When he shakes your hand, you feel it. Arnie is still a giant man, even at 70. He's big in stature and huge in personality.
The former Governor of California and star of — well, you know all his films — touched down in Melbourne on Friday for a charity fun run, a sports festival named after him and ... a spot of chess, apparently.
"When you're playing chess, you cannot think about anything else otherwise you get beaten," he says.
"You have to stay focused every second. It's a really great form of disconnection from everything else."
It's part of his routine and it keeps him sharp mentally. But you don't still look like The Terminator in your eighth decade on the planet without shifting a bit of tin.
"I lift all the time, I go every day to the gym," he told news.com.au on the first day of the Arnold Sports Festival at the Melbourne Convention and Entertainment Centre.
"I bicycle, I lift, I ski, I do everything else."
The surprising thing isn't that he still works out, it's the sheer amount he gets done before most of our alarms go off — and before we snooze them three or four times.
"I work out every day, I get up at 5am and I ride the bike to the gym. I work out there for an hour then I ride home and have breakfast. My day starts like that. Before I ever get to the office, I've already done my workout for the day. I've done something."
He knows staying in shape isn't easy, but there's a trick to it. "Don't think". Simple, right? Arnie explains: "(Working out) is not just difficult to do in the beginning. It's always going to be difficult. I say to people, 'don't think'.
'Just get up, get on your bicycle, ride the bike, then start thinking. Because as soon as you start thinking, you will have 5000 reasons why you shouldn't do it.'
"I'm in such a routine now that I don't even ask myself, 'should I or shouldn't I'."
If you've ever watched Pumping Iron, the 1977 documentary about Schwarzenegger's quest for a sixth consecutive Mr Olympia title, you'll know lifting for him was never a chore. He loved it. He loved the pain and he chased "the pump" fanatically.
(He'd go on to win seven Mr Olympia titles, a feat only bettered by behemoths Lee Haney and Ronnie Coleman, who won eight apiece).
These days Schwarzenegger still finds ways to compete, even if his body can't do what it once could.
"I'm kind of competing all the time but it's in different things," he said on Friday.
"I left body building, then it was competing in the box office with my movies, then you compete when you run for governor ... it's always a competition one way or the other, I thrive on that.

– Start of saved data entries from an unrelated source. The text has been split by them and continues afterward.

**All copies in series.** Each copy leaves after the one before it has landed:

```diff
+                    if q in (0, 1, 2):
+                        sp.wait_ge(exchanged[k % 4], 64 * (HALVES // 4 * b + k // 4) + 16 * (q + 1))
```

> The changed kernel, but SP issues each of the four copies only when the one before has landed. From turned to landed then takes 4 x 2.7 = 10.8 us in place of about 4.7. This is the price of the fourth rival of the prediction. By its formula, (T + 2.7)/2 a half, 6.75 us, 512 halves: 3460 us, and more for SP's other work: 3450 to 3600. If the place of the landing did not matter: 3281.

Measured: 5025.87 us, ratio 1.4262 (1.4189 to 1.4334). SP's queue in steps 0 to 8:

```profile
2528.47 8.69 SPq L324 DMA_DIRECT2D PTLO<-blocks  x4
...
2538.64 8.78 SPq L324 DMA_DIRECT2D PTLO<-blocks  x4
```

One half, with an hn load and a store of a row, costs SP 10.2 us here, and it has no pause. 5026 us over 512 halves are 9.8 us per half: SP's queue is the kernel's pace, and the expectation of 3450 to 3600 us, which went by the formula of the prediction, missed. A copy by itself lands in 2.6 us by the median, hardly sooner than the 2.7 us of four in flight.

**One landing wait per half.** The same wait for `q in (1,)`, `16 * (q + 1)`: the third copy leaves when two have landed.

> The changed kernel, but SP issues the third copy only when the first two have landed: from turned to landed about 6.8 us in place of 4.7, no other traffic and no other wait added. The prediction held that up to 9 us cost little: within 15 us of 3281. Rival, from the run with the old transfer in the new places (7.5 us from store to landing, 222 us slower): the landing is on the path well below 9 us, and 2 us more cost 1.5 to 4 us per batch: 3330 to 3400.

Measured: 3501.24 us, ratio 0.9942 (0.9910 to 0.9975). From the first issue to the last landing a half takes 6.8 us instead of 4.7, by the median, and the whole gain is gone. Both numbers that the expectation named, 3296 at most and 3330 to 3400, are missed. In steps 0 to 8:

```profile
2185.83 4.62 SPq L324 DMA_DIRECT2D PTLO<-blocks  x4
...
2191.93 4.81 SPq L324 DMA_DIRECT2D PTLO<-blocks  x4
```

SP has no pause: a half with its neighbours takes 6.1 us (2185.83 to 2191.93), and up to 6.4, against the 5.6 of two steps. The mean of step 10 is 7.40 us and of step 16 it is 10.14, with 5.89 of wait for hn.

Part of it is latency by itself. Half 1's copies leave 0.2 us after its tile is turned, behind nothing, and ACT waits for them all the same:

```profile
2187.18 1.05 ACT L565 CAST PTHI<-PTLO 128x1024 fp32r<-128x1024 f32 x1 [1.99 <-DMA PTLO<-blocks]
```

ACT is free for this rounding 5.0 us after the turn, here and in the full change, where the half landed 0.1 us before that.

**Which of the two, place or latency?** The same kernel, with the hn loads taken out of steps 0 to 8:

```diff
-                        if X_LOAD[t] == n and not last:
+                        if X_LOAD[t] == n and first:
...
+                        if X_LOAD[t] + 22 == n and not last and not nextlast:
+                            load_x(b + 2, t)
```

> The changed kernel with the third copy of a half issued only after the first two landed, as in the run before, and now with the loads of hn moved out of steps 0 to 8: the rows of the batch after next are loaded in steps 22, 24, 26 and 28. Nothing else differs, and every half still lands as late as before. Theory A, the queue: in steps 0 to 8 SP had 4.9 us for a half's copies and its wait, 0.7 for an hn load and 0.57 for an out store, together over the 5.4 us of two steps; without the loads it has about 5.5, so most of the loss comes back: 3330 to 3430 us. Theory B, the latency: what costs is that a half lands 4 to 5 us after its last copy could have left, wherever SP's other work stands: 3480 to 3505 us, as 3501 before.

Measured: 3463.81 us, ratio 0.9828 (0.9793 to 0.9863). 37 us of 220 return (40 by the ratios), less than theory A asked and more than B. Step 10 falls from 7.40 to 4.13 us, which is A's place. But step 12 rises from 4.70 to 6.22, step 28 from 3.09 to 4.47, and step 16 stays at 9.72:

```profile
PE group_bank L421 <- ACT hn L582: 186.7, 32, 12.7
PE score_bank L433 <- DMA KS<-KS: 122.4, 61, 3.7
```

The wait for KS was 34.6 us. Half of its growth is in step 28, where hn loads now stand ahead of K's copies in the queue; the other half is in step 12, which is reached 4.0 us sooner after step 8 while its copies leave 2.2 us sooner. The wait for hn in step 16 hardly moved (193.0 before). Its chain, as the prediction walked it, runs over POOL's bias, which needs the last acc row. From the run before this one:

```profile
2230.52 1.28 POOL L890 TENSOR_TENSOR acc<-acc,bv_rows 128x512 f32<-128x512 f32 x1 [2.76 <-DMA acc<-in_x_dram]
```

"The key thing is you have a very clear vision of where you want to get then you just follow through with the whole thing."
This weekend he'll tour Australia's largest fitness expo where 10,000 professional and amateur competitors will take on events from Strongman to MMA. Some giant athletes who Arnie says can lift 450kg will try their luck pulling a tank for fun. An. Actual. Tank.
He'll be on hand for the start of the annual Run for the Kids event on Sunday morning to help raise money for the Good Friday Appeal.